Good News for self-employed taxpayers. In an effort to recover more taxes, the IRS is shifting away from auditing self-employed taxpayers (those who file Schedule C on their Form 1040. The IRS is instead focusing on auditing pass-through firms like partnerships, S corporations and the like with more complicated tax issues and higher deficiencies.
Bad news: estimated business mileage trap. The tax rules to deduct vehicle use are strict. You must prove your miles driven, time and place and business purpose. Estimating business mileage is hazardous to your deductions! In a recent Tax Court case, the Court denied deductions for estimated mileage where no destination was identified.
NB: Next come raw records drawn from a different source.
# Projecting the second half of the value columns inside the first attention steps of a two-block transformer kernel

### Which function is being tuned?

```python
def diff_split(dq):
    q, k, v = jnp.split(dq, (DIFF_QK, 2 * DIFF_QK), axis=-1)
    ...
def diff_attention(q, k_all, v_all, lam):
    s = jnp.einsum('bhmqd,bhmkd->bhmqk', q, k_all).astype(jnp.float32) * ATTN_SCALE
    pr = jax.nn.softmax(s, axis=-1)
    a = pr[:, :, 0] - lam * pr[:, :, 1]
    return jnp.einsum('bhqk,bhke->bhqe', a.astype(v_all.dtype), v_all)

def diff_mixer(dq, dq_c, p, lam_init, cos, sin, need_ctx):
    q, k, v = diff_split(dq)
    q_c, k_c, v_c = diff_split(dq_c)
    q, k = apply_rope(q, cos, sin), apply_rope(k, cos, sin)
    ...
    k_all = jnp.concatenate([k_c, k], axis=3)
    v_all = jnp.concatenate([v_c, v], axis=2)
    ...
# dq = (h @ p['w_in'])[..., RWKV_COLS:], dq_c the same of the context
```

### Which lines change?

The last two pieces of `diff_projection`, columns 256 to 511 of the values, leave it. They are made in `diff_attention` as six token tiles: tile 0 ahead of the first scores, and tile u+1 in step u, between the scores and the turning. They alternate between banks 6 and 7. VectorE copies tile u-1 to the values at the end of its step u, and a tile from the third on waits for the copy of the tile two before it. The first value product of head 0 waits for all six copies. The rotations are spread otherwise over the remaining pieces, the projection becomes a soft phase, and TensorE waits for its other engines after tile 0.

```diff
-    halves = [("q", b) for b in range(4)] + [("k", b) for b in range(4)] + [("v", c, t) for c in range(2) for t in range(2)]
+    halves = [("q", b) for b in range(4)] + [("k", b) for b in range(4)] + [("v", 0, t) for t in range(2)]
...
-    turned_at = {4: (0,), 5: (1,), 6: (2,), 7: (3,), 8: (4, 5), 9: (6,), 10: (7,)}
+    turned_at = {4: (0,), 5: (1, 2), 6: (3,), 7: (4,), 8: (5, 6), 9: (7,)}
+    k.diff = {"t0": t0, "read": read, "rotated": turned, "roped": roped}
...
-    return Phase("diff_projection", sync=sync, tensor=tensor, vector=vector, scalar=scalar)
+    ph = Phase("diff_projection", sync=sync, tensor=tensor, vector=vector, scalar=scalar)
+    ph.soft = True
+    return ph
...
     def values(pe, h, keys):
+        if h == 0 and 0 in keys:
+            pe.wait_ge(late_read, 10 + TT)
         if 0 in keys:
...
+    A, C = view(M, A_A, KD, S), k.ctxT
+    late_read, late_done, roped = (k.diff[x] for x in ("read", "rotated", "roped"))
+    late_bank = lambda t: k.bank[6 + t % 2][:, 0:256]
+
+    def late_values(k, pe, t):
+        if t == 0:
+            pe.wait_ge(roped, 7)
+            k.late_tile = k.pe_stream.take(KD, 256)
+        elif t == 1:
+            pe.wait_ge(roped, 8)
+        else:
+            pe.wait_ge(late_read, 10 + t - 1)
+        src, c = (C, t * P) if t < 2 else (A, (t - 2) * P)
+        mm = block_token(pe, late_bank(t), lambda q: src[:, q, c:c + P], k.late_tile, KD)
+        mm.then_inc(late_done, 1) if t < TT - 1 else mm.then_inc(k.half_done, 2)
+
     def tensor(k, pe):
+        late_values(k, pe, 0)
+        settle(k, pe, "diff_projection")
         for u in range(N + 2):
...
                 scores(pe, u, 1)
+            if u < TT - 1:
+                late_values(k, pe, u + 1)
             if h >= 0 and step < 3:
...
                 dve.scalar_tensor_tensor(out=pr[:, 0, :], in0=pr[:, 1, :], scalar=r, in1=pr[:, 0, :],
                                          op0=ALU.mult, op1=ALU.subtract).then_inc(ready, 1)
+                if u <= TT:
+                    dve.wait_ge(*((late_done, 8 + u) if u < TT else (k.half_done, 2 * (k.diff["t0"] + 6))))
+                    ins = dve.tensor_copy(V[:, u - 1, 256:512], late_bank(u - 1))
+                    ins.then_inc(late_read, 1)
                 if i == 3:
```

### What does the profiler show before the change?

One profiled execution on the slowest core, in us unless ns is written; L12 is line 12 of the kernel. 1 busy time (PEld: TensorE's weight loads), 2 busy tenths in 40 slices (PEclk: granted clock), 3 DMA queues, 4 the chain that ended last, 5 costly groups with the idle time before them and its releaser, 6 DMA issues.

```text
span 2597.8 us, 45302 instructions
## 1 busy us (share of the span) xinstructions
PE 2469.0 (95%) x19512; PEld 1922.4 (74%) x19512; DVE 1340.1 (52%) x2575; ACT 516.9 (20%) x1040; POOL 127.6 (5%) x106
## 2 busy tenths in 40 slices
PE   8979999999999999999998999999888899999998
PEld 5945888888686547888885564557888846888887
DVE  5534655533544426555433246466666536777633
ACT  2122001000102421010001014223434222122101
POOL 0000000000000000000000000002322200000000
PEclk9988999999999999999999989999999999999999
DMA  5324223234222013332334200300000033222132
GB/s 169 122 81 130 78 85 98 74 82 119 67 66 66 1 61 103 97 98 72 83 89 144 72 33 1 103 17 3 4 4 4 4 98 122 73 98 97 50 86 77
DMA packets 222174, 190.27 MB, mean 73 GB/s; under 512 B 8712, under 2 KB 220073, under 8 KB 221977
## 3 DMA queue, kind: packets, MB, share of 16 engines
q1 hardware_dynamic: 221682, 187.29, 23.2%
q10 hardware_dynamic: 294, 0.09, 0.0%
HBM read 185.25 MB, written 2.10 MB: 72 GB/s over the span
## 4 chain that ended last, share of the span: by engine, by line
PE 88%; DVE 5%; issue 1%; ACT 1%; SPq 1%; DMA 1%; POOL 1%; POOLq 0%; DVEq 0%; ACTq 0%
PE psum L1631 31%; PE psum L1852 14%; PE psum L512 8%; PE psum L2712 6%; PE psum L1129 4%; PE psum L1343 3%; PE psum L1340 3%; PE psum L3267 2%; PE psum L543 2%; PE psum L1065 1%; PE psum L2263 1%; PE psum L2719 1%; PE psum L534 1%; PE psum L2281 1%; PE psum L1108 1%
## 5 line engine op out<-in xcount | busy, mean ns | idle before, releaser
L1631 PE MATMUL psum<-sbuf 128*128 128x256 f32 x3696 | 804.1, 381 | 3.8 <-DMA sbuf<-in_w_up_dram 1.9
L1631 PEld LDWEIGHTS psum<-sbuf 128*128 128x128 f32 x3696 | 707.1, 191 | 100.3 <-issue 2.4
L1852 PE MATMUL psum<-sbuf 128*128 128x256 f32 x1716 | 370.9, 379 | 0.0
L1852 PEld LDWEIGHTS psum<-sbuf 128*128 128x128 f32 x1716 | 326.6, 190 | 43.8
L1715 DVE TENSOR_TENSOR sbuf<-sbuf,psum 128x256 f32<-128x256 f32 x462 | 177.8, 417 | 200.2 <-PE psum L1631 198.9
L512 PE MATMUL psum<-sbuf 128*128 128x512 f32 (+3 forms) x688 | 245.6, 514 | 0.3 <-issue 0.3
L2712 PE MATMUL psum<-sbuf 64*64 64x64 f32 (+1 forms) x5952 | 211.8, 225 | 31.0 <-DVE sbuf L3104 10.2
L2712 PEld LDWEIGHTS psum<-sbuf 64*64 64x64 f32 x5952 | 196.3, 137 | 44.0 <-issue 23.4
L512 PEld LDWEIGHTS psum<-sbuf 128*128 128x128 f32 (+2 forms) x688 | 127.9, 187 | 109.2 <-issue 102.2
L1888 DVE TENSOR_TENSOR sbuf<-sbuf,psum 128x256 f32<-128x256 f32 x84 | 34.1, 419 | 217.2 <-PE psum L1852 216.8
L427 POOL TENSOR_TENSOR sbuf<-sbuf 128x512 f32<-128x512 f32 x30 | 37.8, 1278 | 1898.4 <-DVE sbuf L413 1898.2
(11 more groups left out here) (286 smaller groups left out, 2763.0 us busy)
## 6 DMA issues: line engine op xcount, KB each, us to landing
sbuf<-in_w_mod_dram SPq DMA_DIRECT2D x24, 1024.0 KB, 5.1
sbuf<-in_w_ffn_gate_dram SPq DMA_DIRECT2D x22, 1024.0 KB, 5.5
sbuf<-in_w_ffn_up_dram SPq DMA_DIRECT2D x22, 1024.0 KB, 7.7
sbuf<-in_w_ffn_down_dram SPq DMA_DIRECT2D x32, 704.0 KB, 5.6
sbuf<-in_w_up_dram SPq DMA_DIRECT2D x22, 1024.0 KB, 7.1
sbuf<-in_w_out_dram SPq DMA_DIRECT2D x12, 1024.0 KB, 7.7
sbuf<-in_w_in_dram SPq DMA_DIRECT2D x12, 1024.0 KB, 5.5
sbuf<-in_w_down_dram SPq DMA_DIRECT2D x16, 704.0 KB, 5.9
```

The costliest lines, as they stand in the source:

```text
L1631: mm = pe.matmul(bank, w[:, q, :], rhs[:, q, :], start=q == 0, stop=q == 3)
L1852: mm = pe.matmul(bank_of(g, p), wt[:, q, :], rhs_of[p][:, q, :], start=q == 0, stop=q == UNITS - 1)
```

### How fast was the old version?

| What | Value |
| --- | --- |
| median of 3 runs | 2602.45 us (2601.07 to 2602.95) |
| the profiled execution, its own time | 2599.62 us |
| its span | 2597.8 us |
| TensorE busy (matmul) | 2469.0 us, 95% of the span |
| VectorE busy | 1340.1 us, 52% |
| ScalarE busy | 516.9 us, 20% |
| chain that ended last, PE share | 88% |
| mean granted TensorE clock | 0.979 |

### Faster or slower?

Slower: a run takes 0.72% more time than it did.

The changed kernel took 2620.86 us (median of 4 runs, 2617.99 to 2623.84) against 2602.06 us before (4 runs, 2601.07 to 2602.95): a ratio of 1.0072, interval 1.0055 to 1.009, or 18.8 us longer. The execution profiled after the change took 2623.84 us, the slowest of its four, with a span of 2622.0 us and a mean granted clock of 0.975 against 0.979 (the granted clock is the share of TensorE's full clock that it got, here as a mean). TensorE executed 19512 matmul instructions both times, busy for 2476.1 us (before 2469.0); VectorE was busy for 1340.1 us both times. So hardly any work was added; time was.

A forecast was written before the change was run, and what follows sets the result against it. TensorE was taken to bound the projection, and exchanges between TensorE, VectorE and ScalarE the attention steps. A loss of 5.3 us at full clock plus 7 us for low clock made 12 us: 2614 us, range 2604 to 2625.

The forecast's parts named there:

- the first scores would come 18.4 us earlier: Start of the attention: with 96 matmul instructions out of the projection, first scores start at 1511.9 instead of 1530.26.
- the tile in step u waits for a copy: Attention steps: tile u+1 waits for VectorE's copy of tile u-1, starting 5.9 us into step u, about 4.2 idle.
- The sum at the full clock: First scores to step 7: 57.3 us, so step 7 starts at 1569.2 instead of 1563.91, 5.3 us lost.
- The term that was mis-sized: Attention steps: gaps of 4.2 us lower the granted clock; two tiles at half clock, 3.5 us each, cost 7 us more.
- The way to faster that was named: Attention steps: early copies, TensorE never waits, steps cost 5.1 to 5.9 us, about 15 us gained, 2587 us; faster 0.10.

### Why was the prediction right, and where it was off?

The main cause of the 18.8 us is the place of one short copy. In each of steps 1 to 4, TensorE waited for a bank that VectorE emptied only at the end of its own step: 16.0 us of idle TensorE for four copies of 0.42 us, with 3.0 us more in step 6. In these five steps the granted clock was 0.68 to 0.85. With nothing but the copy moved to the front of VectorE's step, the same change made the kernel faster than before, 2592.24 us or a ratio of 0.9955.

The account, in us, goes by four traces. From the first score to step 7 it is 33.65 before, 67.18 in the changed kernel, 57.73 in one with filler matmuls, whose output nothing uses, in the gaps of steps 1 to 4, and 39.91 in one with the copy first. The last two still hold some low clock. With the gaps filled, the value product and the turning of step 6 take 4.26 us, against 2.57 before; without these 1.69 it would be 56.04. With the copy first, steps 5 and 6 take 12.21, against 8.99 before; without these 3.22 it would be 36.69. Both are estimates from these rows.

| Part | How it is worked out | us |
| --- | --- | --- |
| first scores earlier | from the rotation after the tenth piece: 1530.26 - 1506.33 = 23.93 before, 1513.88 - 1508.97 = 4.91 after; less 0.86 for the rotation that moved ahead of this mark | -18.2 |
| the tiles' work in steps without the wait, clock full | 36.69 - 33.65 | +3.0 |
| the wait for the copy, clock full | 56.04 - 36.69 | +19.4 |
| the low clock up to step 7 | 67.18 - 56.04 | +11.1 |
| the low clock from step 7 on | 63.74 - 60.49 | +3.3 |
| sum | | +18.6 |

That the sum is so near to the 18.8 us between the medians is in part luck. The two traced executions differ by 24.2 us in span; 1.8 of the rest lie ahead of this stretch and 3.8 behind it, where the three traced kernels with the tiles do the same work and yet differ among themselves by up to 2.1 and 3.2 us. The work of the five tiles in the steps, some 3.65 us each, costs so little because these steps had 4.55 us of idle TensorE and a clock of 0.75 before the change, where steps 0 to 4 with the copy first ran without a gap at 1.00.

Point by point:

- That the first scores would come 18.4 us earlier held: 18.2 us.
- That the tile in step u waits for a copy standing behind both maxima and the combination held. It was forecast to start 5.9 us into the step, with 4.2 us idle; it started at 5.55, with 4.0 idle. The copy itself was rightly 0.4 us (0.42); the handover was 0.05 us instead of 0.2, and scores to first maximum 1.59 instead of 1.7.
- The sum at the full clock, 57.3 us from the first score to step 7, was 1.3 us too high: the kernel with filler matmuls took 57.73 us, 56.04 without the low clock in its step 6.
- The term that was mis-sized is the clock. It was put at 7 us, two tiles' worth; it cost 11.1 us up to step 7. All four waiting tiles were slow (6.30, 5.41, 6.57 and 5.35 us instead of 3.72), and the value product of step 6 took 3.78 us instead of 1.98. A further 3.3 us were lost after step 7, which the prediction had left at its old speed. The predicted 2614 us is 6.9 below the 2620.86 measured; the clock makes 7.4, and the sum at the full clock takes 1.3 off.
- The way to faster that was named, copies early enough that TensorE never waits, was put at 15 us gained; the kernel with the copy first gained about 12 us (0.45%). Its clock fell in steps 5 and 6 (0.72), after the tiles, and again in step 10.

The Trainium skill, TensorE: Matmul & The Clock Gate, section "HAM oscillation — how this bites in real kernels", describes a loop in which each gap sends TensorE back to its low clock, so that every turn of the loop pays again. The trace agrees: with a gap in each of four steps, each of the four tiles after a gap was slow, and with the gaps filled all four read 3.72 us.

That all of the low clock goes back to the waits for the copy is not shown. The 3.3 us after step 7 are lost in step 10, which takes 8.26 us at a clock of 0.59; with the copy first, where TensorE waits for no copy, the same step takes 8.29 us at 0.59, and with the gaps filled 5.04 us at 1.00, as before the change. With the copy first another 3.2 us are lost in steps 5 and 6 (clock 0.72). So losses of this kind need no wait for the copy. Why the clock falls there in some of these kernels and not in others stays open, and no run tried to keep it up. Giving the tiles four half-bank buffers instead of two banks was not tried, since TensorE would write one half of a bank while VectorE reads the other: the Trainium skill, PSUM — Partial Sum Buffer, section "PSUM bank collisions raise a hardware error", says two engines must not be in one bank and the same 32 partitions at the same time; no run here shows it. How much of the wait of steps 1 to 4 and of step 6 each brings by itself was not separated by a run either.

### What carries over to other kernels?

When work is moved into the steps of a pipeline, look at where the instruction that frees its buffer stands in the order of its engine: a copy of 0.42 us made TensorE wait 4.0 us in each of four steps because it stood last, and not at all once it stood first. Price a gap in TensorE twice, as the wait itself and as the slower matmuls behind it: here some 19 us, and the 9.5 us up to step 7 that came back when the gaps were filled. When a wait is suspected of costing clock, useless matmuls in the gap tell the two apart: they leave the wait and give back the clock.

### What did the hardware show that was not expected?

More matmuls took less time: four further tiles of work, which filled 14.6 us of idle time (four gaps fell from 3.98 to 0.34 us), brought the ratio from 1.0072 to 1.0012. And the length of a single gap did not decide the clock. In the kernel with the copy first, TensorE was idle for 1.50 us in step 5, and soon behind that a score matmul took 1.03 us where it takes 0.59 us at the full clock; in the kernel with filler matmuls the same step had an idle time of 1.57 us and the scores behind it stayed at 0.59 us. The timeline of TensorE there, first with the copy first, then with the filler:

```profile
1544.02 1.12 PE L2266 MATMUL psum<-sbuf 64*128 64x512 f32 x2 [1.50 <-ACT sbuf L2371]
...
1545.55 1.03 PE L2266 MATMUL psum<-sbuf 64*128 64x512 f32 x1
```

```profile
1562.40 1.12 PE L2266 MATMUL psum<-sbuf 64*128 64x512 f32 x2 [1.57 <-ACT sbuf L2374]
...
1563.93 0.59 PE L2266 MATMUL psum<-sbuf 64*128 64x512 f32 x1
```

My Advice: Use your calendar on your phone to record destinations but be sure you can also establish mileage and business purpose.
Big pickup – big tax break. In the last WealthWISe, I discussed the tax break for large SUV’s. However, certain large pickup trucks placed in service in 2016 qualify for the largest deduction of any vehicle, a one hundred percent write-off.
Ordinary Vehicles. Depreciation for ordinary passenger autos put in service in 2016 hasn’t changed. The first-year maximum deduction remains at $11,160 for new vehicles and $3,160 for used ones. The second- and third-year caps are $5,100 and $3,050. After that, it is $1,875 a year.